Member of the Western Australian Legislative Council for Mining and Pastoral Region
- In office 22 May 1977 – 21 May 2013
- Preceded by: Stan Dellar

Personal details
- Born: 24 August 1945 (age 80)
- Party: Liberal

= Norman Moore (politician) =

Australian politician

Norman Frederick Moore (born 24 August 1945) is a former Western Australian politician. From 2008 to 2013 he was Minister for Mines and Petroleum; Fisheries; Electoral Affairs and Leader of the Government in the Legislative Council. From 12 to 29 June 2012, he was the Minister for Justice. He held a seat for the Electoral region of Mining and Pastoral and is a member of the Liberal Party.

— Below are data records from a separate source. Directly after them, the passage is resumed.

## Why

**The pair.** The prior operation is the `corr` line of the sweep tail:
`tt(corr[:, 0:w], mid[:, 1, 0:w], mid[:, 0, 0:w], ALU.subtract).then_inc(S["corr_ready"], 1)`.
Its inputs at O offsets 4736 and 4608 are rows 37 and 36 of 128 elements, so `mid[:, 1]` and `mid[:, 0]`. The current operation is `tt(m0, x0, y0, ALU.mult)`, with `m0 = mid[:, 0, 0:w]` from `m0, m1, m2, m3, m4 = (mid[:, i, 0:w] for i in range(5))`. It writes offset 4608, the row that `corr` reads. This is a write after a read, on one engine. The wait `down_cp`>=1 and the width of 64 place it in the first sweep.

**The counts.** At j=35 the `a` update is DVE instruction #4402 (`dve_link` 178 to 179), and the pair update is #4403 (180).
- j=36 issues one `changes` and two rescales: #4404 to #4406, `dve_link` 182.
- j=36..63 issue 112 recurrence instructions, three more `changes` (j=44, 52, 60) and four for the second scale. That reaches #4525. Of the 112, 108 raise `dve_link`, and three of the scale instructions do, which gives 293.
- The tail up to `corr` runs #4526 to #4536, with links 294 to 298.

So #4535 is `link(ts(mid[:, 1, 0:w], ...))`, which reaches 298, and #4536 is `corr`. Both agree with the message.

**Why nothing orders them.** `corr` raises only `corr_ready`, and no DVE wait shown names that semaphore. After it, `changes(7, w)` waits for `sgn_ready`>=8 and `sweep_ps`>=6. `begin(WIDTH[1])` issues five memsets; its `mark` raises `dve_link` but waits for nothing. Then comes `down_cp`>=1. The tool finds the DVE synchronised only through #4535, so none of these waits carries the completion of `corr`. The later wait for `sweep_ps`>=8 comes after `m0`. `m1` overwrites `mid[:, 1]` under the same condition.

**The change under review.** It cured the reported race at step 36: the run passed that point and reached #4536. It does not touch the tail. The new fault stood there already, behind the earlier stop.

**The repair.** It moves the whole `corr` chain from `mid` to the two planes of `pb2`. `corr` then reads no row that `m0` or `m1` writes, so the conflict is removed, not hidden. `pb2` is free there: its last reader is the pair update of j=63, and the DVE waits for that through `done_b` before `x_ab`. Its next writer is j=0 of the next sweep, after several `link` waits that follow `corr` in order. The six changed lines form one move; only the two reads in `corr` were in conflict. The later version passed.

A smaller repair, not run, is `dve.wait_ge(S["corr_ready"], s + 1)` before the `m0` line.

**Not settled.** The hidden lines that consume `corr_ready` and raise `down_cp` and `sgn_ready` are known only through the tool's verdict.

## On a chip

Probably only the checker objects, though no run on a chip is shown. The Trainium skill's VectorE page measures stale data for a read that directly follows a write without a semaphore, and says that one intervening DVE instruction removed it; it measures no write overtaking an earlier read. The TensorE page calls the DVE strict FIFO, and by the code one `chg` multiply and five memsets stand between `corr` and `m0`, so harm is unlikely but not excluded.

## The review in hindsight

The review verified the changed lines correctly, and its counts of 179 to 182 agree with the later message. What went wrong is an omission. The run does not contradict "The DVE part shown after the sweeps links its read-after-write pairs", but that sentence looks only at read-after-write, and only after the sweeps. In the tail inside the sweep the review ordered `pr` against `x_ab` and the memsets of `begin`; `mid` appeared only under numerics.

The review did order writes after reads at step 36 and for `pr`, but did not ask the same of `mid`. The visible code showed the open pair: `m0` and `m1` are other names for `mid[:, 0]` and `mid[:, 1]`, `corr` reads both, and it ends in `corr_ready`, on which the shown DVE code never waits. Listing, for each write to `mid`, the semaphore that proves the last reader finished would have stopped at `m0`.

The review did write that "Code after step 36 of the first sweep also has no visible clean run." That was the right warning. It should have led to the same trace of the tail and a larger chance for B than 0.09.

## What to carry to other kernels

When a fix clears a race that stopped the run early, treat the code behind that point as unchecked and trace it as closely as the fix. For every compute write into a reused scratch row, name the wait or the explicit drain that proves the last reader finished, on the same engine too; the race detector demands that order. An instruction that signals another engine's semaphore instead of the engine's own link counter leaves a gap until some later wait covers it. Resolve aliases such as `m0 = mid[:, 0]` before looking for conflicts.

Born in Kalgoorlie, Moore worked as a high school principal before entering the Western Australian Legislative Council in 1977 as a member of the Lower North Province, defeating incumbent Labor member Stan Dellar in that year's state election. He was the Parliamentary Secretary to the Cabinet from 5 March 1980 to 22 January 1982 under Sir Charles Court, took up several opposition appointments from 1984 to 1993, and held numerous ministerial portfolios in the Court–Cowan Ministry such as education, sport and recreation, mines and tourism. From 1997 to 2013 he was the "Father of the House" in the Council chamber. From 2001 to 2008, he was the leader of the opposition in the Western Australian Legislative Council and held various shadow positions relating to mines and policy development. In September 2005, he discussed his concerns over the decline of federalism in his own party, and the possibility of Western Australia seceding from the rest of the country. After the 2008 state election, he was appointed to the Barnett Ministry.

In July 2011, he made the controversial statement that WA should secede and rely primarily on China for military defence to remain an independent nation free from Canberra's influence. Members of the Liberal Party responded to his comments negatively, stating that they were his personal view and not the stance of the Liberal Party.

On 1 February 2012, he announced that he would retire at the 2013 state election.

He is married to Lee with 3 adult children.

In 2001, he received a Centenary Medal for "service to Australian society through parliament". He was made a Member of the Order of Australia in 2016.